Vernünftige Gründe gibt es eigentlich nicht, es ist halt ein Tabu, über das man nicht mal nachdenkt, man fragt nur empört gegen wie Ampli oder ringt sich eine inhaltslose Phrase wie die vom "Recht auf Leben" (als würden wir nicht alle irgendwann sterben) ab.
Die Entstehung des Tabus in Kurzfassung:
Es ist Aufklärung, Moderne und wissenschaftliche Revolution. Man fängt an, sich aufs Diesseits zu konzentrieren und auf die Verbesserung des diesseitigen Lebens. Das hat zwei Aspekte, "Humanisierung" und "Disziplinierung", beide sind untrennbar verbunden. Man geht netter miteinander um, einmal, weil man das "menschlicher" findet, aber genauso, um Mehrwert aus den Mitmenschen rauszuschlagen - Hand abhacken senkt die Arbeitskraft beträchlich, Kopf abhacken sogar absolut.

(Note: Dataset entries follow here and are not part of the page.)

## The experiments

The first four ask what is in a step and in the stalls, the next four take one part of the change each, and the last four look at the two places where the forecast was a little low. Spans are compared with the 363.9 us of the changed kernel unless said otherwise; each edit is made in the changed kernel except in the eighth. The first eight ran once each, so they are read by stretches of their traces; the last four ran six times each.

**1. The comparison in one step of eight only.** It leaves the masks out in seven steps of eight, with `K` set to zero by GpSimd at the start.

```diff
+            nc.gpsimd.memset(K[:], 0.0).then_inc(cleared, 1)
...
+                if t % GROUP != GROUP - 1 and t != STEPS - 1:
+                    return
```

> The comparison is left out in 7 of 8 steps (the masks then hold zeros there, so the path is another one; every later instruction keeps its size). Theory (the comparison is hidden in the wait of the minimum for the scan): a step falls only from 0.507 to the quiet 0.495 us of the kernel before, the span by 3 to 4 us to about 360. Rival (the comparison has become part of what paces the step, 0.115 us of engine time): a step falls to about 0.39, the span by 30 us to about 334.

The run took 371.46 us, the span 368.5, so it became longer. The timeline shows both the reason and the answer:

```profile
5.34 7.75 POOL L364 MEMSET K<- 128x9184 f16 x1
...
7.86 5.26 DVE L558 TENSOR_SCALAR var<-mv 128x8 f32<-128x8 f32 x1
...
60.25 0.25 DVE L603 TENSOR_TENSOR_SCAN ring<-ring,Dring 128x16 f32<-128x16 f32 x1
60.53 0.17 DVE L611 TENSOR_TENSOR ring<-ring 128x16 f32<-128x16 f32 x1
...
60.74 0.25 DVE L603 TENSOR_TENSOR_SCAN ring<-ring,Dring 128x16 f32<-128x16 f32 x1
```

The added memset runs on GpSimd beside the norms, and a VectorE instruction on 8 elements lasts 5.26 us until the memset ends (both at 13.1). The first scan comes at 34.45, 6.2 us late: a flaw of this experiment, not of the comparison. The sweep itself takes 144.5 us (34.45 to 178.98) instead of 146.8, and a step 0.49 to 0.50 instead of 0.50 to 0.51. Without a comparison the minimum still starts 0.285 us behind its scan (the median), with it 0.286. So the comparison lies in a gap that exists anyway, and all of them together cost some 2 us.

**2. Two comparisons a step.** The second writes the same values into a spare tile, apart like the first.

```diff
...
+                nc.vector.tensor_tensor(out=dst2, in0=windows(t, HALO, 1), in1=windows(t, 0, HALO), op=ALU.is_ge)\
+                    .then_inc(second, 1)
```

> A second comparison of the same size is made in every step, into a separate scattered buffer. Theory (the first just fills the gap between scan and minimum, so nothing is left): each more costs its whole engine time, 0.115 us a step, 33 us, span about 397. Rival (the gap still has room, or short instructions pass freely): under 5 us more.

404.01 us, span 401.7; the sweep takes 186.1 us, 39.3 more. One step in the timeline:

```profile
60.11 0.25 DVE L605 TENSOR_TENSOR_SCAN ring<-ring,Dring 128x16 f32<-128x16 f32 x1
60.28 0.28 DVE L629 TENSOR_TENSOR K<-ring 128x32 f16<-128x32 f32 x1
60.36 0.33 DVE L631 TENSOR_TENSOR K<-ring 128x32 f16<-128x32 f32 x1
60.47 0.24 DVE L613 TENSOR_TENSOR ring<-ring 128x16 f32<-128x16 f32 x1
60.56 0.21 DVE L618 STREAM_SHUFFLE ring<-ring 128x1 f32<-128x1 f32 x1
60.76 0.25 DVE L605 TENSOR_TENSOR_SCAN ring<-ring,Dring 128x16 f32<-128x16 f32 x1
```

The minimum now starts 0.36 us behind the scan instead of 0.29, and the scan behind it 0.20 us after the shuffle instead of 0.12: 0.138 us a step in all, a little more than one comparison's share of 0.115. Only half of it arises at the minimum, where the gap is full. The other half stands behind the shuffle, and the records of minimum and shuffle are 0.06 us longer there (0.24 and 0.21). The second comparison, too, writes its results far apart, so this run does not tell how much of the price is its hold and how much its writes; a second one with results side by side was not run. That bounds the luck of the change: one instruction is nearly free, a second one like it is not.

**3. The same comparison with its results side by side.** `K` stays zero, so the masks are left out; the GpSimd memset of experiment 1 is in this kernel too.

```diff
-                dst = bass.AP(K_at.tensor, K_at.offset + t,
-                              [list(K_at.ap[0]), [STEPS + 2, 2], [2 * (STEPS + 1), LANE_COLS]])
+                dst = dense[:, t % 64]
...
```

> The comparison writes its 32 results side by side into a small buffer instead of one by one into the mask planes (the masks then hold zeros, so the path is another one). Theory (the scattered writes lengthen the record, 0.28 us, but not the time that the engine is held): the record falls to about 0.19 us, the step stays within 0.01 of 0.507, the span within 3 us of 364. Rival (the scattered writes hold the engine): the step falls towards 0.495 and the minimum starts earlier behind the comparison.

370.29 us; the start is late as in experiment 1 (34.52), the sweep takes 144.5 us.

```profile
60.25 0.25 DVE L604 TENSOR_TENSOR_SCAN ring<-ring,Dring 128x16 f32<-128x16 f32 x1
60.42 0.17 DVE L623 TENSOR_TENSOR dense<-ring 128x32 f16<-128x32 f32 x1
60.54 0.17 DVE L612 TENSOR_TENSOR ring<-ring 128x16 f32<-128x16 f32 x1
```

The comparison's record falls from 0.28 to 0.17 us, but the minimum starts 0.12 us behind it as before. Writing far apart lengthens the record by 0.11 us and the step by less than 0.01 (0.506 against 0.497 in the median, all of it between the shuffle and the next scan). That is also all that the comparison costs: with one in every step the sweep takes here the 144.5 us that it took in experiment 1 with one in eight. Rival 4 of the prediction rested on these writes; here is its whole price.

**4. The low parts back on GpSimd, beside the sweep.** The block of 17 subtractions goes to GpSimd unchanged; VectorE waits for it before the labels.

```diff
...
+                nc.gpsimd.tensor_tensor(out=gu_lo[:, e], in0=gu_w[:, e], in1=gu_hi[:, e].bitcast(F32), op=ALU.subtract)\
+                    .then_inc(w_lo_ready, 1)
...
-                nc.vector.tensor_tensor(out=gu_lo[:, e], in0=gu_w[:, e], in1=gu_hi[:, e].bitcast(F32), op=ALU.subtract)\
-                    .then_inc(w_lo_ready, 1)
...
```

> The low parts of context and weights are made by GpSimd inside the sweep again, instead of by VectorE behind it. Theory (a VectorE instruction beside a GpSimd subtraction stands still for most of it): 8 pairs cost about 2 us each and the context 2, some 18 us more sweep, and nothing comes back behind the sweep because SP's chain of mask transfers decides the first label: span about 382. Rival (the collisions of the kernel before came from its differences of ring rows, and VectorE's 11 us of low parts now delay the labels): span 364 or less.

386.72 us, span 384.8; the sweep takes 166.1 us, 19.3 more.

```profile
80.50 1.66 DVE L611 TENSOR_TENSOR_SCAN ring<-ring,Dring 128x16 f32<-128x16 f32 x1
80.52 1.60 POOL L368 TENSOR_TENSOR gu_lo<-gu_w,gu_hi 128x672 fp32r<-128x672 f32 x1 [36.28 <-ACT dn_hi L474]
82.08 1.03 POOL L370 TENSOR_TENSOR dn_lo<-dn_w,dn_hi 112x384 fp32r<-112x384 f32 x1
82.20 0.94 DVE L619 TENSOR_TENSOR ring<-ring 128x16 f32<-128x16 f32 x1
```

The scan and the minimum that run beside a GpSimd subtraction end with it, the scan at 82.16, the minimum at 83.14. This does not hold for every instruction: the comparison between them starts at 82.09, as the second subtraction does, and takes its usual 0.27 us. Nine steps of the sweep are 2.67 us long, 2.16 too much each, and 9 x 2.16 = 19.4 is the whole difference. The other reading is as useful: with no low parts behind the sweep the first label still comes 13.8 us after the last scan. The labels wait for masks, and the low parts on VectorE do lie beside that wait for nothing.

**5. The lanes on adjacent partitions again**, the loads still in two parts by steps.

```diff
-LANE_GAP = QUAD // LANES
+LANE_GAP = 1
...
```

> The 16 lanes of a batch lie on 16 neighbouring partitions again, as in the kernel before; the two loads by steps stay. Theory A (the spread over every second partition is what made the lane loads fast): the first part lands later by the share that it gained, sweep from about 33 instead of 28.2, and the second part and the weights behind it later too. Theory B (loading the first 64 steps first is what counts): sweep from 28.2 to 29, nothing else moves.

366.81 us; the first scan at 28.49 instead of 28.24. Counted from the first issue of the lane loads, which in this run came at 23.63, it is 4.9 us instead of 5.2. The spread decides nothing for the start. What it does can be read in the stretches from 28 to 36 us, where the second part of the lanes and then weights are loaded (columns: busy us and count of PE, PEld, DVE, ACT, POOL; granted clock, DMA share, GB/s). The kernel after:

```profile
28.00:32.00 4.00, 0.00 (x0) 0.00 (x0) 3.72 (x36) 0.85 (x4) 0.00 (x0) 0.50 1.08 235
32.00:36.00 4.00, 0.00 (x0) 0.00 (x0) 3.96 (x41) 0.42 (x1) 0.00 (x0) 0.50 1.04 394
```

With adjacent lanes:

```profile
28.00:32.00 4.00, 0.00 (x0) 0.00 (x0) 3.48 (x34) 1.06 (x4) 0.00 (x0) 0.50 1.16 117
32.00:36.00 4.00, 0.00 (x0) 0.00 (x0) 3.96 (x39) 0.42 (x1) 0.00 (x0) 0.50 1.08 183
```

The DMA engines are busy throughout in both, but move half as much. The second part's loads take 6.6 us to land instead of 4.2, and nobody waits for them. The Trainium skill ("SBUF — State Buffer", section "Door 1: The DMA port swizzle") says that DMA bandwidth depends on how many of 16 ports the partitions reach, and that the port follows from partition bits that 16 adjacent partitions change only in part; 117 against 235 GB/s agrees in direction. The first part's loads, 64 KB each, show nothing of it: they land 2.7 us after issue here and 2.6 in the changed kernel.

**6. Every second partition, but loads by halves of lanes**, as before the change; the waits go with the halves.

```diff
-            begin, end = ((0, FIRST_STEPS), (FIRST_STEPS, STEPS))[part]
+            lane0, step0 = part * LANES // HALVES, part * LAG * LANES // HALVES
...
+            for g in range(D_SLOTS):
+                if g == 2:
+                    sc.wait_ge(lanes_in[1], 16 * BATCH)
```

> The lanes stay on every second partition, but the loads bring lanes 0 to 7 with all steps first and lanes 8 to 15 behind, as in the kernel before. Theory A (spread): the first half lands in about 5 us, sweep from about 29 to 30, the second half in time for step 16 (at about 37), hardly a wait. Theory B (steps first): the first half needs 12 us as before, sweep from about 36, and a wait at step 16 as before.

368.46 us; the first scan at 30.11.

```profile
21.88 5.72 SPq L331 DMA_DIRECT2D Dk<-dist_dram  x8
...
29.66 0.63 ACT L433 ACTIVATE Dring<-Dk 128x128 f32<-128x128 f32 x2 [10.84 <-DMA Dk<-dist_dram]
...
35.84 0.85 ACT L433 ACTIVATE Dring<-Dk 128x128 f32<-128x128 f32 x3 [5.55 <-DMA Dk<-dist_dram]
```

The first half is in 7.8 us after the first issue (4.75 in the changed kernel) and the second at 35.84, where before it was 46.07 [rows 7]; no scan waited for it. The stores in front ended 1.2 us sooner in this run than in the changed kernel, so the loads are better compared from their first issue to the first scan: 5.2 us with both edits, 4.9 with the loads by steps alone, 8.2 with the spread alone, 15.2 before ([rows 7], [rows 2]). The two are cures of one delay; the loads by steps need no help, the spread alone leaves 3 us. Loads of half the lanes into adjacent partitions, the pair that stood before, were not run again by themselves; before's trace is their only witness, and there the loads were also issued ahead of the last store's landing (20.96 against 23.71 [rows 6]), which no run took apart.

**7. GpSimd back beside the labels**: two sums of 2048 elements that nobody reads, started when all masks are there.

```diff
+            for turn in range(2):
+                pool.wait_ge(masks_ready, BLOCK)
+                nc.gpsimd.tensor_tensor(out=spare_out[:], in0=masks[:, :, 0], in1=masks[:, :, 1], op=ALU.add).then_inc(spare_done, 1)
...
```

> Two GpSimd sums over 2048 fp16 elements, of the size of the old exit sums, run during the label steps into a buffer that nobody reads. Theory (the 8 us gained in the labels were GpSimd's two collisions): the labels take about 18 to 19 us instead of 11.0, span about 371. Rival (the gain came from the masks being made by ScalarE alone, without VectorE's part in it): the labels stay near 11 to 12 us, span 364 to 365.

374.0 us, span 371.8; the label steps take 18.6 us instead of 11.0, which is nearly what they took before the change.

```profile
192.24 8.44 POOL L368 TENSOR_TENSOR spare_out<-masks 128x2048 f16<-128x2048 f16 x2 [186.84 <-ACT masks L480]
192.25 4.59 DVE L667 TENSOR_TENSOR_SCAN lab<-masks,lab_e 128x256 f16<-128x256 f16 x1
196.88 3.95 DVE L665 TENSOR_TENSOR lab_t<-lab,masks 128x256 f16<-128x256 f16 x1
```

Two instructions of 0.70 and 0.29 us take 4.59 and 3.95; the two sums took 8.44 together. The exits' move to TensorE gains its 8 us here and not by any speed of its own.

Also geht die Tendenz weg von drakonischen Strafen hin zu konstanter, unmerklicher Regulierung, Disziplinierung und Fürsorge.
So verändert sich auch die Obrigkeit. Der vormoderne Fürst kann noch über Leben und Tod entscheiden, der modernen Regierung wird dieses zunehmend verwehrt. Sie wird "Bio-Macht", wie Foucault es etwas albern ausdrückt und ihre Aufgabe wird die Maximierung menschlichen "Lebens". Anfang des 20. Jhds. ist Eugenik noch denkbar - also Lebensmaximierung / -"optimierung" durch gezielte Vernichtung - aber nach dem nazideutschen Desaster ist diese Richtung tot.
Seitdem liegt die Regierungsaufgabe eindeutig in der Lebensverlängerung, -erweiterung, und -intensivierung: Recht auf Leben, Recht auf Bildung, Recht auf Entfaltung, Recht auf körperliche Unversehrtheit, Schutz vor jedwedem Unglück, Verhinderung aller denkbaren Unglücksfälle. Arme dürfen nicht so arm sein, dass ihre physische Existenz bedroht ist, Kranken muss geholfen werden, Suizide sind zu verhindern, Sterbehilfe ist untersagt, ebenso Körperstrafen und nach der Logik selbstverständlich erst recht die Tötung eines Menschen durch einen westlichen Staat (mit der Ausnahme der atavistischen USA). Die einzige Strafe, die akzeptabel erscheint, ist demnach die Totalisierung der Disziplin im Vollzug.